This generic extractor supports three core object classes: CDM, validation,
sim.data, fit, is.Qident, att.hierarchy.
It is intended to streamline access to commonly used internal components without manually referencing object slots.
The available components for each class are listed below:
CDM
Cognitive Diagnosis Model fitting results. Available components:
analysis.obj
The internal model fitting object (e.g., GDINA or Baseline Model).
alpha
Estimated attribute profiles (EAP estimates) for each respondent.
P.alpha.Xi
Posterior distribution of latent attribute patterns.
alpha.P
Marginal attribute mastery probabilities (estimated).
P.alpha
Prior attribute probabilities at convergence.
pattern
The attribute mastery pattern matrix containing all possible attribute mastery pattern.
Deviance
Negative twice the marginal log-likelihood (model deviance).
npar
Number of free parameters estimated in the model.
AIC
Akaike Information Criterion.
BIC
Bayesian Information Criterion.
call
The original model-fitting function call.
...
Can extract corresponding value from the GDINA object.
validation
Q-matrix validation results. Available components:
Q.orig
The original Q-matrix submitted for validation.
Q.sug
The suggested (revised) Q-matrix after validation.
time.cost
Total computation time for the validation procedure.
process
Log of Q-matrix modifications across iterations.
iter
Number of iterations performed during validation.
priority
Attribute priority matrix (available for PAA-based methods only).
Hull.fit
Data required to plot the Hull method results (for Hull-based validation only).
call
The original function call used for validation.
sim.data
Simulated data and parameters used in cognitive diagnosis simulation studies:
dat
Simulated dichotomous response matrix (\(N \times I\)).
Q
Q-matrix used to generate the data.
attribute
True latent attribute profiles (\(N \times K\)).
catprob.parm
Item-category conditional success probabilities (list format).
delta.parm
Item-level delta parameters (list format).
higher.order.parm
Higher-order model parameters (if used).
mvnorm.parm
Parameters for the multivariate normal attribute distribution (if used).
LCprob.parm
Latent class-based success probability matrix.
call
The original function call that generated the simulated data.
fit
Relative fit indices (-2LL, AIC, BIC, CAIC, SABIC) and absolute fit indices (\(M_2\) test, \(RMSEA_2\), SRMSR):
npar
The number of parameters.
-2LL
The Deviance.
AIC
The Akaike information criterion.
BIC
The Bayesian information criterion.
CAIC
The consistent Akaike information criterion.
SABIC
The Sample-size Adjusted BIC.
M2
A vector consisting of \(M_2\) statistic, degrees of freedom, significance level, and \(RMSEA_2\) (Liu, Tian, & Xin, 2016).
SRMSR
The standardized root mean squared residual (SRMSR; Ravand & Robitzsch, 2018).
is.Qident
Results of whether the Q-matrix is identifiable:
completeness
TRUE if \(K \times K\) identity submatrix exists.
distinctness
TRUE if remaining columns are distinct.
repetition
TRUE if every attribute appears more than 3 items.
genericCompleteness
TRUE if two different generic complete \(K \times K\) submatrices exist.
genericRepetition
TRUE if at least one '1' exists outside those submatrices.
Q1, Q2
Identified generic complete submatrices (if found).
Q.star
Remaining part after removing rows in Q1 and Q2.

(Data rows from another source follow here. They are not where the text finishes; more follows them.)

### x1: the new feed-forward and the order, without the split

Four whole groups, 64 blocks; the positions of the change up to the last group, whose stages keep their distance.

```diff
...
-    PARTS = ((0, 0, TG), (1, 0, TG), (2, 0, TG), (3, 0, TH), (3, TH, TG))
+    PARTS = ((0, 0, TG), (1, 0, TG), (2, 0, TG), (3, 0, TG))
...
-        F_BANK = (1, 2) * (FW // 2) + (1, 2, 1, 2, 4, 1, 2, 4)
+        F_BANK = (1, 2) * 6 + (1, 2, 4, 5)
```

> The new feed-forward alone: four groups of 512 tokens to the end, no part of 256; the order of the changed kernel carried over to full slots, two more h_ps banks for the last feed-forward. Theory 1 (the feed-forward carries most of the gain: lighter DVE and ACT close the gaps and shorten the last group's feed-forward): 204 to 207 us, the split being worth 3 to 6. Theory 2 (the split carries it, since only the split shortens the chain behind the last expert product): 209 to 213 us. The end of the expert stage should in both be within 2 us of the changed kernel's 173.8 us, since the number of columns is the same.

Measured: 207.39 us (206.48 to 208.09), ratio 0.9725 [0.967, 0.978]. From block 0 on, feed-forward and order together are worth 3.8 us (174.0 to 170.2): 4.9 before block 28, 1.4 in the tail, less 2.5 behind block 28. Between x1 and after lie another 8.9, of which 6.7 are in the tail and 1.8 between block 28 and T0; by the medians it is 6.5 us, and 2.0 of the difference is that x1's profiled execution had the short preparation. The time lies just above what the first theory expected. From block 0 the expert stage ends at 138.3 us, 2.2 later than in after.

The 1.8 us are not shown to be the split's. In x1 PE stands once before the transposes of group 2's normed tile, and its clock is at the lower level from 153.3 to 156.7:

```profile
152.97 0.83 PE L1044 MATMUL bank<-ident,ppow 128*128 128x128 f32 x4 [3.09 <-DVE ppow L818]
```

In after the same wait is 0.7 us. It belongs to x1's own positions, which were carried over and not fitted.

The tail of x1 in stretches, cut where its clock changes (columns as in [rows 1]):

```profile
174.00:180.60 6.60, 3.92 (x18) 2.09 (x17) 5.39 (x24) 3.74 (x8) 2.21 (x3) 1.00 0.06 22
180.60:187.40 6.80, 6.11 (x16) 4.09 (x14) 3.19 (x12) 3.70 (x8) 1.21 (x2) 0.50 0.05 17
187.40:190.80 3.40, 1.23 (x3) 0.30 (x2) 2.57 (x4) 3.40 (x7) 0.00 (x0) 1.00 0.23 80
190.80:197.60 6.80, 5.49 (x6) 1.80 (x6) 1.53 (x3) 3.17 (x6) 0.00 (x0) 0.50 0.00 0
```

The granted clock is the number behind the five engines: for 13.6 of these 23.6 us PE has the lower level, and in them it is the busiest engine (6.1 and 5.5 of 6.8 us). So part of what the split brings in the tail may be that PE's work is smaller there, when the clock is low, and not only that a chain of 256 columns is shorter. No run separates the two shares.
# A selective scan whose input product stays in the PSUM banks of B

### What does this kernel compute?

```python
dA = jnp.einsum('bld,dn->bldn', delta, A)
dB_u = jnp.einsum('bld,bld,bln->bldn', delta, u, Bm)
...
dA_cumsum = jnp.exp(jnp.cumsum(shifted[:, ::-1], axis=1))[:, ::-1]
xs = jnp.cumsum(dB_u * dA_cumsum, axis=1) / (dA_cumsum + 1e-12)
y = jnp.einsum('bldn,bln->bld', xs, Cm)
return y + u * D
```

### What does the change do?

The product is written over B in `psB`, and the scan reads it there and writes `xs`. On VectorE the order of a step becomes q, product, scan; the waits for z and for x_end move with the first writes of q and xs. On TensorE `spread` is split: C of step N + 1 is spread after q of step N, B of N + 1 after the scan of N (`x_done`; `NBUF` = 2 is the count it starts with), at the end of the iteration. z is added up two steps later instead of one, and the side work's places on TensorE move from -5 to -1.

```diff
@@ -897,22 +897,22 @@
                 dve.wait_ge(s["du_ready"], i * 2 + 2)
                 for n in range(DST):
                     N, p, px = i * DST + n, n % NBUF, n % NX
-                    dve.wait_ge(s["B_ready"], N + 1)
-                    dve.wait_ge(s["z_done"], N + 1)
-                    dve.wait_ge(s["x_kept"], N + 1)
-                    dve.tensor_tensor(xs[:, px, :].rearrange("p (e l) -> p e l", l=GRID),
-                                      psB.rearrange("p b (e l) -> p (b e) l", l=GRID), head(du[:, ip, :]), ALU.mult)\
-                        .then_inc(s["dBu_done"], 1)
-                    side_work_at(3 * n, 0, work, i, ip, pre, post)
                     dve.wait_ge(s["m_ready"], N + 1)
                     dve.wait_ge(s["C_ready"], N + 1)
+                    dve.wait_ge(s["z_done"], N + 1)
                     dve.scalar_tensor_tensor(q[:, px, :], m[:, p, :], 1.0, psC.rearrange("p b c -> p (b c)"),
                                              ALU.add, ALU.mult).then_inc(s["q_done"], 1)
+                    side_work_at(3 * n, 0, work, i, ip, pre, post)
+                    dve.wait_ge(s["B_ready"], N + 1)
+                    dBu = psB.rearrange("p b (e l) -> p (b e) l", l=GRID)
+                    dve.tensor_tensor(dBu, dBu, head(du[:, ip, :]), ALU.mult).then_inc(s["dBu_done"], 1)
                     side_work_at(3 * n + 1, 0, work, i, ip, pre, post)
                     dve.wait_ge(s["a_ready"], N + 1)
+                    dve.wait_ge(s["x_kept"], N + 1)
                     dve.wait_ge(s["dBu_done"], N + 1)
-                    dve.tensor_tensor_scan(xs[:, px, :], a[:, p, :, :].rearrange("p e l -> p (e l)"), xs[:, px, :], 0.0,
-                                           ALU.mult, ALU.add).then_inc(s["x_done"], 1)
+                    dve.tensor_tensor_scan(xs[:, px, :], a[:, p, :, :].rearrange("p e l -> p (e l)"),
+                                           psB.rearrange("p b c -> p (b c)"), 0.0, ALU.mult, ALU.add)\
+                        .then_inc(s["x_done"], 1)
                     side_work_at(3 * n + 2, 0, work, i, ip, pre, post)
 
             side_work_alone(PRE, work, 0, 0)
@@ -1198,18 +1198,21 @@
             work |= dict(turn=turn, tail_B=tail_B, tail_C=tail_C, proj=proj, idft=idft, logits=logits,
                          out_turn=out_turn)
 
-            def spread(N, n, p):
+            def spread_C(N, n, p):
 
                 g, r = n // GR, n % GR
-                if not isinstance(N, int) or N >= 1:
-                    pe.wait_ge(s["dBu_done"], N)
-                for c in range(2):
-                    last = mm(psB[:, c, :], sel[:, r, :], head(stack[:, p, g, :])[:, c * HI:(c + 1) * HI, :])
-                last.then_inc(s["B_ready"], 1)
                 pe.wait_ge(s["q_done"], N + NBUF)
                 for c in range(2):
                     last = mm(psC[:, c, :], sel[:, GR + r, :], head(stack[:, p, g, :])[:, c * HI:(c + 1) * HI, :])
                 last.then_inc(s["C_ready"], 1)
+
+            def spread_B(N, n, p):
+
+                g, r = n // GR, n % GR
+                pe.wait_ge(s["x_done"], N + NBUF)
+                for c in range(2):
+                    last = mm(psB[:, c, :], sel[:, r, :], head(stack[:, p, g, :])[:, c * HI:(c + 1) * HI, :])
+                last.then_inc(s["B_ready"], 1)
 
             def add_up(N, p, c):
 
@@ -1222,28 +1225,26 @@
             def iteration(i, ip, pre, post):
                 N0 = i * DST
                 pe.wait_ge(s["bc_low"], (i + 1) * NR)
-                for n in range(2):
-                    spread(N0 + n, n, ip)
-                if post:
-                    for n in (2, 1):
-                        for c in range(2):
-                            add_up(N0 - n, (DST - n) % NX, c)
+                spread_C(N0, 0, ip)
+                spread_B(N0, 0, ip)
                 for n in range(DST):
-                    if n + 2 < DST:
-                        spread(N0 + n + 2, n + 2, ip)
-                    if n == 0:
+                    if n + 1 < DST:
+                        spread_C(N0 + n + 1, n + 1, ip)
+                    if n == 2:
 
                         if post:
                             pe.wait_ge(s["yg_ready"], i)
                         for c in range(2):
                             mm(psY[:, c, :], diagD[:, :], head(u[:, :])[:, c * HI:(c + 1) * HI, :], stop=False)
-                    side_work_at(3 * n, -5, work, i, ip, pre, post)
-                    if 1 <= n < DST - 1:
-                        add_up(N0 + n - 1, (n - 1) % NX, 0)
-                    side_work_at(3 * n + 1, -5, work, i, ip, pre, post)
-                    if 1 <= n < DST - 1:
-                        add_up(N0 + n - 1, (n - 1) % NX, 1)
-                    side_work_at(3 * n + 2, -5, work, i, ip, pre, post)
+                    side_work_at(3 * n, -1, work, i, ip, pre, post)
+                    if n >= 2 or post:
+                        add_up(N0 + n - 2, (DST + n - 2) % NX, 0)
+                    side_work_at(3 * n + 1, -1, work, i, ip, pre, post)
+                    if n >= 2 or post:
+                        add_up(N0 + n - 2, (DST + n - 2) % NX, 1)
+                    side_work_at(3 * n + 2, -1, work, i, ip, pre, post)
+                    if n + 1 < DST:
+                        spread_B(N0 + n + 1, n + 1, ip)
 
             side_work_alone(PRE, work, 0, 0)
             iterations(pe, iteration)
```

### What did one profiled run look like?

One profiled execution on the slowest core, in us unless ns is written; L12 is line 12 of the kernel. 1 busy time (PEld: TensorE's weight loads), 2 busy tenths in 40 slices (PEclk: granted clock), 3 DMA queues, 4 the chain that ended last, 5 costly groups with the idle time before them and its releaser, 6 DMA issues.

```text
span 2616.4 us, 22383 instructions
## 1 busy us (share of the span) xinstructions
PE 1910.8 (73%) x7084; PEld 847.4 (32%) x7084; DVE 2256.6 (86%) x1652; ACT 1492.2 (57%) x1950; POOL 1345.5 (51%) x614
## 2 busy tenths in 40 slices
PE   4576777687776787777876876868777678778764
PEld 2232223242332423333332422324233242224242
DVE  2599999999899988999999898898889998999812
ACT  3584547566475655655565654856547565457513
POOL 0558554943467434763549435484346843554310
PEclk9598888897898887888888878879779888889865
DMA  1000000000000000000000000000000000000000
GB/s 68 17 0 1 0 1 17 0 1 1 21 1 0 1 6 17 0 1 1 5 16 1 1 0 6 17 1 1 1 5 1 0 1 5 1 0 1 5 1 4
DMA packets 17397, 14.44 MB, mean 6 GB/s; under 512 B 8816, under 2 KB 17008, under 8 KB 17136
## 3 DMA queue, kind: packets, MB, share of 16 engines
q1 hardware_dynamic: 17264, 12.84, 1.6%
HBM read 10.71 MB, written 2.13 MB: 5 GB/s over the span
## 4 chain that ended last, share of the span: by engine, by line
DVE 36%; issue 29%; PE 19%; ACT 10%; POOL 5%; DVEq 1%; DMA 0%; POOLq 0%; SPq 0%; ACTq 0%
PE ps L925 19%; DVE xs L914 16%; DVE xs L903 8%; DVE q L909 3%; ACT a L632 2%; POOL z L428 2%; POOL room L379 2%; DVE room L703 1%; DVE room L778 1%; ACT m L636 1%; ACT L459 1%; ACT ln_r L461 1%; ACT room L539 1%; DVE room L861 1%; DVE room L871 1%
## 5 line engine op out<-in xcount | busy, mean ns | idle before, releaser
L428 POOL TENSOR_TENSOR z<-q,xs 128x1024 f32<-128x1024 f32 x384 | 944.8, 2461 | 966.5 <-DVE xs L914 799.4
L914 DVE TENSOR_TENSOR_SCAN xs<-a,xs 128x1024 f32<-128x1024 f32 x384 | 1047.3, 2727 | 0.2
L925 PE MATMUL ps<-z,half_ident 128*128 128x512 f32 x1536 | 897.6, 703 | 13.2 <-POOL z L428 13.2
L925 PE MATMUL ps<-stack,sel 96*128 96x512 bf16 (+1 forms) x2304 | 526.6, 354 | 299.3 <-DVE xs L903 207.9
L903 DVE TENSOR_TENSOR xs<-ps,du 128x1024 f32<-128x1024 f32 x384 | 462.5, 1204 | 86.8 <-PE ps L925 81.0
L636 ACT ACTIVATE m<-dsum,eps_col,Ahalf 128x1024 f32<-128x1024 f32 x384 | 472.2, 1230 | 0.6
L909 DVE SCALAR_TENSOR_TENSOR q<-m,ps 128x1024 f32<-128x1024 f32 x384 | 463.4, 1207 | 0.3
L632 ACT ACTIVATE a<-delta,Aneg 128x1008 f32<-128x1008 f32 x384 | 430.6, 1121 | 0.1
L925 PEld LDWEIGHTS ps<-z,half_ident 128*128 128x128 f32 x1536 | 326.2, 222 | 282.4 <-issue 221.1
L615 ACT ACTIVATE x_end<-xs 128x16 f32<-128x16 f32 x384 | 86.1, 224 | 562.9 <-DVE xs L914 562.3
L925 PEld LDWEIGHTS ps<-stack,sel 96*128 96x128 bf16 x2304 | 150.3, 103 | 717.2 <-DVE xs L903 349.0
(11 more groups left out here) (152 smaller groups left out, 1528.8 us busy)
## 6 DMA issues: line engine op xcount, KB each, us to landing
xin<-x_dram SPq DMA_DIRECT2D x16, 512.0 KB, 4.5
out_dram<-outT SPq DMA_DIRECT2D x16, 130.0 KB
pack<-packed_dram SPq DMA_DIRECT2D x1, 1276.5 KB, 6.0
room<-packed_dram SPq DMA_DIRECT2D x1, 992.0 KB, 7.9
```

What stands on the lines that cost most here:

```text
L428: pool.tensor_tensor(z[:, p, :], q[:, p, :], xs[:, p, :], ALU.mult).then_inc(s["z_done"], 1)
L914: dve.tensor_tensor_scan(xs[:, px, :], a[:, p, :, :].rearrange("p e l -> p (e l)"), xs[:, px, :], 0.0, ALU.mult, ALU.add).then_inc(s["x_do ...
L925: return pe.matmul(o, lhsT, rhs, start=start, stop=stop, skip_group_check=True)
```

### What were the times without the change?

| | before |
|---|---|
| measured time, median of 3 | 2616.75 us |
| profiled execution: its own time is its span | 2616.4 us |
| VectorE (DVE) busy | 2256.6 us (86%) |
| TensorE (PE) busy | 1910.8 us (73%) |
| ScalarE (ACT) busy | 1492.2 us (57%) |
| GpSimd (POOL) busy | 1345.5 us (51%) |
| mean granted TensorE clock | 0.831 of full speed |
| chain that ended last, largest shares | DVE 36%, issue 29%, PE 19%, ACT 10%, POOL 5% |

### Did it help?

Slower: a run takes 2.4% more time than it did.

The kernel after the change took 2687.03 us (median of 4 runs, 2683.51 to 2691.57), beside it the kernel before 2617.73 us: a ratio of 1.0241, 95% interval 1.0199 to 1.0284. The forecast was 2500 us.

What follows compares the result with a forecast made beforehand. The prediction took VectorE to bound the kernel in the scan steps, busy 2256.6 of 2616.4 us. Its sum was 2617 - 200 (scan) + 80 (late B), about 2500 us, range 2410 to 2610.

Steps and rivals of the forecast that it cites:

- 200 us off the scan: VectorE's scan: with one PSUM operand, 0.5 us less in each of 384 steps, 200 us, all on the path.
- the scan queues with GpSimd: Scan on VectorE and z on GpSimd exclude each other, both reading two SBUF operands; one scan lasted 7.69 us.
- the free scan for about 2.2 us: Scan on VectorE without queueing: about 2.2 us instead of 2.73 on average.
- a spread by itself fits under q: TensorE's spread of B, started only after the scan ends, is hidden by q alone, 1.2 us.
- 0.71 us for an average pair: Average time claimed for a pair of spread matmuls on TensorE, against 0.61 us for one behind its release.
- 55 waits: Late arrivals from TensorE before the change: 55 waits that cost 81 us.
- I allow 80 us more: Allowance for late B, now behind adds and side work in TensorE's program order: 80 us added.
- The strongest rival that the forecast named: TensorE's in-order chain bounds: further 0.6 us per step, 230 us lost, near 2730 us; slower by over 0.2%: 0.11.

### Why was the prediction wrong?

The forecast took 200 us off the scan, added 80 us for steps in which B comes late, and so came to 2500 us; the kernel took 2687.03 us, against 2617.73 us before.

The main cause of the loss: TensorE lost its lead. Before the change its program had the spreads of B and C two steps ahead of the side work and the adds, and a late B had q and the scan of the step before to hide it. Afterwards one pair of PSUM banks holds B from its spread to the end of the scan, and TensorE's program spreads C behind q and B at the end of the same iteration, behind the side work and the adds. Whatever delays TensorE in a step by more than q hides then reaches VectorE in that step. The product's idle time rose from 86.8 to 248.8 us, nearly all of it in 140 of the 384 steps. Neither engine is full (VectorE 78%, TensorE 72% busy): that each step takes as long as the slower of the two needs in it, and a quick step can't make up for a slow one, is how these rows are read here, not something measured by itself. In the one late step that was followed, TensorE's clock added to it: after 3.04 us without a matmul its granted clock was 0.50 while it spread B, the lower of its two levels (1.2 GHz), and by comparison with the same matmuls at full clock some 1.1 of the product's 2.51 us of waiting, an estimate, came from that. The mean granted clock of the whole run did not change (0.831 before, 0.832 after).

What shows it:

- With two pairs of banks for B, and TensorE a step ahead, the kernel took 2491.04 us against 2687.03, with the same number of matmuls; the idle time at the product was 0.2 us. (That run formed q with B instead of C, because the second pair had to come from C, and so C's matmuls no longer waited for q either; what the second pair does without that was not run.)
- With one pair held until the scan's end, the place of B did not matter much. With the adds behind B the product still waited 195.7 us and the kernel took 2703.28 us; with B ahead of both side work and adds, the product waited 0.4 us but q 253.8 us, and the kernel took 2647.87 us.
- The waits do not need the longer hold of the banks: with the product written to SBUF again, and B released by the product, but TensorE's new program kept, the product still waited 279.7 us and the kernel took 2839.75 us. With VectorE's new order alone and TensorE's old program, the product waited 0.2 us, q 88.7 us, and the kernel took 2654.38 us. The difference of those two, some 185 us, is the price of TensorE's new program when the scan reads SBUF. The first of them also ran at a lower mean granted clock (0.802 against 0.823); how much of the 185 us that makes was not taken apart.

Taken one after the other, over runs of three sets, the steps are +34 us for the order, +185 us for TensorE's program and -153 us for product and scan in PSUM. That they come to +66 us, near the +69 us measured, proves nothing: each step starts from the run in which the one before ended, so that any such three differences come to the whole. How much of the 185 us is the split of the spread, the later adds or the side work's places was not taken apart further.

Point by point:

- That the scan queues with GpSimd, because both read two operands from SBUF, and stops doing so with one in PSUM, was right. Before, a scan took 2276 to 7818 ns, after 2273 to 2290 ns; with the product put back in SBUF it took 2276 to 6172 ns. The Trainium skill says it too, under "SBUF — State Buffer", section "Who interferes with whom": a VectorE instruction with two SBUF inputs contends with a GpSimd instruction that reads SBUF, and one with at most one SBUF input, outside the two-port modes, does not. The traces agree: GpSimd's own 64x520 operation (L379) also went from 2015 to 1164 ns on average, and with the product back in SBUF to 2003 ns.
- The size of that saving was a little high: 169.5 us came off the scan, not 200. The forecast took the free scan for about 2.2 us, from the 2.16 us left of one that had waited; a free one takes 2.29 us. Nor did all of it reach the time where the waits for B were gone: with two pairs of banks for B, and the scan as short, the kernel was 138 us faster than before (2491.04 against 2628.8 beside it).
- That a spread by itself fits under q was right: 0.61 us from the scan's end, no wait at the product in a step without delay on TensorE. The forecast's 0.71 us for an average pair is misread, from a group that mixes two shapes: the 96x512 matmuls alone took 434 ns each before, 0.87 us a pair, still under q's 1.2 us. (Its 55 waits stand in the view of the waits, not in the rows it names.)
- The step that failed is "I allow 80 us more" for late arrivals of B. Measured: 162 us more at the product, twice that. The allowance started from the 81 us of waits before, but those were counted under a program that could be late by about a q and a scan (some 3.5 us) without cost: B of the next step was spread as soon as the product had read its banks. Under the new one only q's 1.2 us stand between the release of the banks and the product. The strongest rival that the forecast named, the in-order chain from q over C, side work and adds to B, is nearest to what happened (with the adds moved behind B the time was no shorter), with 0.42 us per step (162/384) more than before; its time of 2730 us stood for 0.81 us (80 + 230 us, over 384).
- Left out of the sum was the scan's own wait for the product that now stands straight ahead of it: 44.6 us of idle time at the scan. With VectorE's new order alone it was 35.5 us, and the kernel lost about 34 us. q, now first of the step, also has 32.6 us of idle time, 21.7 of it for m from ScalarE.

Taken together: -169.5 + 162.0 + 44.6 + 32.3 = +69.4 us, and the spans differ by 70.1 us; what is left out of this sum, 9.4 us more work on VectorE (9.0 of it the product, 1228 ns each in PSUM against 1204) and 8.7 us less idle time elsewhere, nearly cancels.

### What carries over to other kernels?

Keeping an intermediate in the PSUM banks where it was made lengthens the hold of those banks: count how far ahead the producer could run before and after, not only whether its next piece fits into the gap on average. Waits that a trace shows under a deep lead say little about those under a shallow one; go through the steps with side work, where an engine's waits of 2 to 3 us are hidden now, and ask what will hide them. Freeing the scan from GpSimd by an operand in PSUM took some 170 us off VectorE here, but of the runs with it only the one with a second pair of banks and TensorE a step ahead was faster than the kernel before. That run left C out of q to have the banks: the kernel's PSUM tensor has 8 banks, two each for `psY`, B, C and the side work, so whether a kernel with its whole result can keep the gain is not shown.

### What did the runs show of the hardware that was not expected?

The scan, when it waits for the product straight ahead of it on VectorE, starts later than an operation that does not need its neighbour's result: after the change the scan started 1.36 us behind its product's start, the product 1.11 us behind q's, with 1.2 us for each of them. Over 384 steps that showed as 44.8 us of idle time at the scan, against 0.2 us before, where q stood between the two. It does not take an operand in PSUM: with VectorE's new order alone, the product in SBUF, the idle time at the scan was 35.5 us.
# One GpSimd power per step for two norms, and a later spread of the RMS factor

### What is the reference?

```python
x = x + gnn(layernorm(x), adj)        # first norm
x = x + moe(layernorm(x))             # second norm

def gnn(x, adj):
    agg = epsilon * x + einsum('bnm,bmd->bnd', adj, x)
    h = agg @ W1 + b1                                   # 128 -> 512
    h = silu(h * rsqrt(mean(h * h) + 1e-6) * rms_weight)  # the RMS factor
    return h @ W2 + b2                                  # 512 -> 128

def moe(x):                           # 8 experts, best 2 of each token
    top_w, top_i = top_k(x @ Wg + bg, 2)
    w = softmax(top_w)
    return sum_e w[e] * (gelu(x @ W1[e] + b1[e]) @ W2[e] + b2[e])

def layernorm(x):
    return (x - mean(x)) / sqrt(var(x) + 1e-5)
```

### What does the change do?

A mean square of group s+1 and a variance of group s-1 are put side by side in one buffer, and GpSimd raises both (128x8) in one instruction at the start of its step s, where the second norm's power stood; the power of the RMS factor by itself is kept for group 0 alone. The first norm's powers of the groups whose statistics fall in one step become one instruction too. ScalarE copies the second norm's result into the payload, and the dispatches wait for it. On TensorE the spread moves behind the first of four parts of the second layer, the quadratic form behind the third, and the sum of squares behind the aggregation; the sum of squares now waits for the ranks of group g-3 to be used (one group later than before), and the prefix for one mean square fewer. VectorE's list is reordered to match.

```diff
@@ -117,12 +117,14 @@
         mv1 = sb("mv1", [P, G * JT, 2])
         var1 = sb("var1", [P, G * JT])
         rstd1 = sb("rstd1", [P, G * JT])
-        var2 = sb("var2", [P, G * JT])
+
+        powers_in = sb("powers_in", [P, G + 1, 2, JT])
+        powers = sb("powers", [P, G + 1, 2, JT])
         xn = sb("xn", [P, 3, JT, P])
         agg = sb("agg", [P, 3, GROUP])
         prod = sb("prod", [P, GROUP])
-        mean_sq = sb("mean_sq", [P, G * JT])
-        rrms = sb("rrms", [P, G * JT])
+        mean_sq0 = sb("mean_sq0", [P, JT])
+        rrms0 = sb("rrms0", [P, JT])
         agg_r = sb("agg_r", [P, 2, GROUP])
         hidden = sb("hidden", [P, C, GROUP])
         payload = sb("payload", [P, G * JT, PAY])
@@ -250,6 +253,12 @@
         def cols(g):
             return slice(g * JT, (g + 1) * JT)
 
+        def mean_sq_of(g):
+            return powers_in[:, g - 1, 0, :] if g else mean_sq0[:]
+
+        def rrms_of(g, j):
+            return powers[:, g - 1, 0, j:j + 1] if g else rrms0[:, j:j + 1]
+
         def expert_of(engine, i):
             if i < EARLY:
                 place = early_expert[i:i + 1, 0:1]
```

locallyGenericIdentifiability
TRUE if local generic identifiability holds.
globallyGenericIdentifiability
TRUE if global generic identifiability holds.
Q.reconstructed.DINA
Reconstructed Q-matrix with low-frequency attribute moved to first column.
att.hierarchy
Results of iterative attribute hierarchy exploration:
noSig
TRUE all structural parameters are not greater than 0.
isNonverge
TRUE if convergence was achieved.
statistic
A 4-column data.frame results for each structural parameter that is significantly larger than 0.
pattern
The attribute pattern matrix under iterative attribute hierarchy.